Let me take now the three concrete cases in my last blog. I presented them in order to show that the answer to the question “what causes what?” is often a matter of perspective and, as in the cases presented, often also a matter of social rules. In one case a dog caused an accident because it suddenly crossed the street. However, in the other case it is not the woman crossing the street who caused the accident but the motorist. The difference is in the rule that says that motorists need not to give priority to street crossing dogs but has to do so to people crossing the street on pedestrian crossings. The last instance (the ship that runs onto a rock) is even more complicated since it presents a mixture of social rules (a ship has to follow the prescribed safe channel) and natural facts (unexpected obstacles) and both together (sea maps are supposed to be correct). The upshot to be drawn from these cases is that it is not only important to employ an appropriate definition of “cause”, but also to say what “free will” actually means. Moreover, it is possible that a free will exists from one viewpoint and doesn’t from another one. Or maybe it is so that the free will is not a one-dimensional phenomenon.
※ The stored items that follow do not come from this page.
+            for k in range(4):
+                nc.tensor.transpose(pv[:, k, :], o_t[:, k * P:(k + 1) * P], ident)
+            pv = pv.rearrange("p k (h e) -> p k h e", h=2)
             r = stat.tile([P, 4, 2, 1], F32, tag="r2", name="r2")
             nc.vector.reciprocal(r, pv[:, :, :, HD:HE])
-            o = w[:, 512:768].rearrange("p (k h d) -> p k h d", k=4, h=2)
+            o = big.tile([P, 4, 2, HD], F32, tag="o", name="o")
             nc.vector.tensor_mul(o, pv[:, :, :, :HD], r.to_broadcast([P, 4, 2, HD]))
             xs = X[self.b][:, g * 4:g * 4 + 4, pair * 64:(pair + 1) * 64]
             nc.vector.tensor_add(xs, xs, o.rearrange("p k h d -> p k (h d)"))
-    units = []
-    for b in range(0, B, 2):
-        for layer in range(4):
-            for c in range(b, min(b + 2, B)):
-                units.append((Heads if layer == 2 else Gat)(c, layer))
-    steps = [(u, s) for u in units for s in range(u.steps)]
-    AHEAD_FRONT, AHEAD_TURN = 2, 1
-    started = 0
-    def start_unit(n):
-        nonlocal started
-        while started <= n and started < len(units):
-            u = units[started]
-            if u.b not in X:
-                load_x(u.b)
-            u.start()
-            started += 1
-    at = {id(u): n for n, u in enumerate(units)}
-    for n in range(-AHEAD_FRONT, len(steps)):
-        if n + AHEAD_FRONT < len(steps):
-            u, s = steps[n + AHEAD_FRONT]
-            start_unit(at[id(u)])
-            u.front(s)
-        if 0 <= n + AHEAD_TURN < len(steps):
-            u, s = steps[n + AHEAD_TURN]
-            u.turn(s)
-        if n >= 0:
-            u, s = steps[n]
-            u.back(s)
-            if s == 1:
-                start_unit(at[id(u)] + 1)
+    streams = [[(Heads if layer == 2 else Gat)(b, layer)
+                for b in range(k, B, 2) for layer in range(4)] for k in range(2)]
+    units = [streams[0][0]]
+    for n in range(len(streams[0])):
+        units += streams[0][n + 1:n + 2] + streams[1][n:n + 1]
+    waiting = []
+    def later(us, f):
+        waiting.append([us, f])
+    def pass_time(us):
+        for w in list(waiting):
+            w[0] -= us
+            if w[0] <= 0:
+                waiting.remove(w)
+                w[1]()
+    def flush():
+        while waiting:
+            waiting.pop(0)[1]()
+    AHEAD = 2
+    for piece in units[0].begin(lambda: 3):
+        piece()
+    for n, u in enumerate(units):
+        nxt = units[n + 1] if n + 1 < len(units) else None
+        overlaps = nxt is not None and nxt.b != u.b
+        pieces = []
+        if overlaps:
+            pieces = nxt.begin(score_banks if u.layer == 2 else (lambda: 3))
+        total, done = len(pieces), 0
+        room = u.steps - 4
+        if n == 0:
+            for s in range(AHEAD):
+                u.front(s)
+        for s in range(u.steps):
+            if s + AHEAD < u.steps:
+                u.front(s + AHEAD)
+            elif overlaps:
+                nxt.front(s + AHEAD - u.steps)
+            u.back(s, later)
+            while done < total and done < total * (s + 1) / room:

How about the idea that a cause is the phenomenon that tipped the balance to produce a certain effect? This type of cause is the same as what Dretske called the triggering cause. In fact, it needs a structuring cause as a background in order to be effective. I think that this combination of triggering cause and structuring cause – so Dretske’s approach – is the best option for explaining what it means to say that we have a free will and for explaining how it works (probably in combination with the idea that the free will is a multidimensional or multifacetal phenomenon). This is so because the combination of triggering and structuring cause fits best the way the human body works. In this blog I can substantiate my point only with an example. I am skating on a lake and the ice is good. It allows me to make perfect gliding strikes: to the left, to the right, and so on. Is it my free will that I make perfect strikes? Yes and no. I have learned how to skate and I know how to make perfect gliding strikes and I can show them to you. But when I am skating there, I look at the landscape, enjoy the skating and give no attention to my strikes. It’s an automatism. But, as said, it’s a learned automatism. It was my free will to learn ice-skating well and to learn to make perfect gliding strikes. Then one can say that by learning to skate I structured my body that way that I can make perfect strikes, on purpose and automatically. It is my free will to skate there on the lake and to make there perfect gliding strikes, if possible. My free will functions sometimes as a structuring cause of my skating perfectly and sometimes as a triggering cause of it, and sometimes it’s a mixture of both. This is just an example, but I guess that if we want to solve the free will problem, we must not only look for a free will that somehow tips the balance of what we do, but we have to realize also that the free will can be and often is something that intentionally structured our body that way that at the right moment the body acts automatically and unconsciously as if we didn’t have such a will.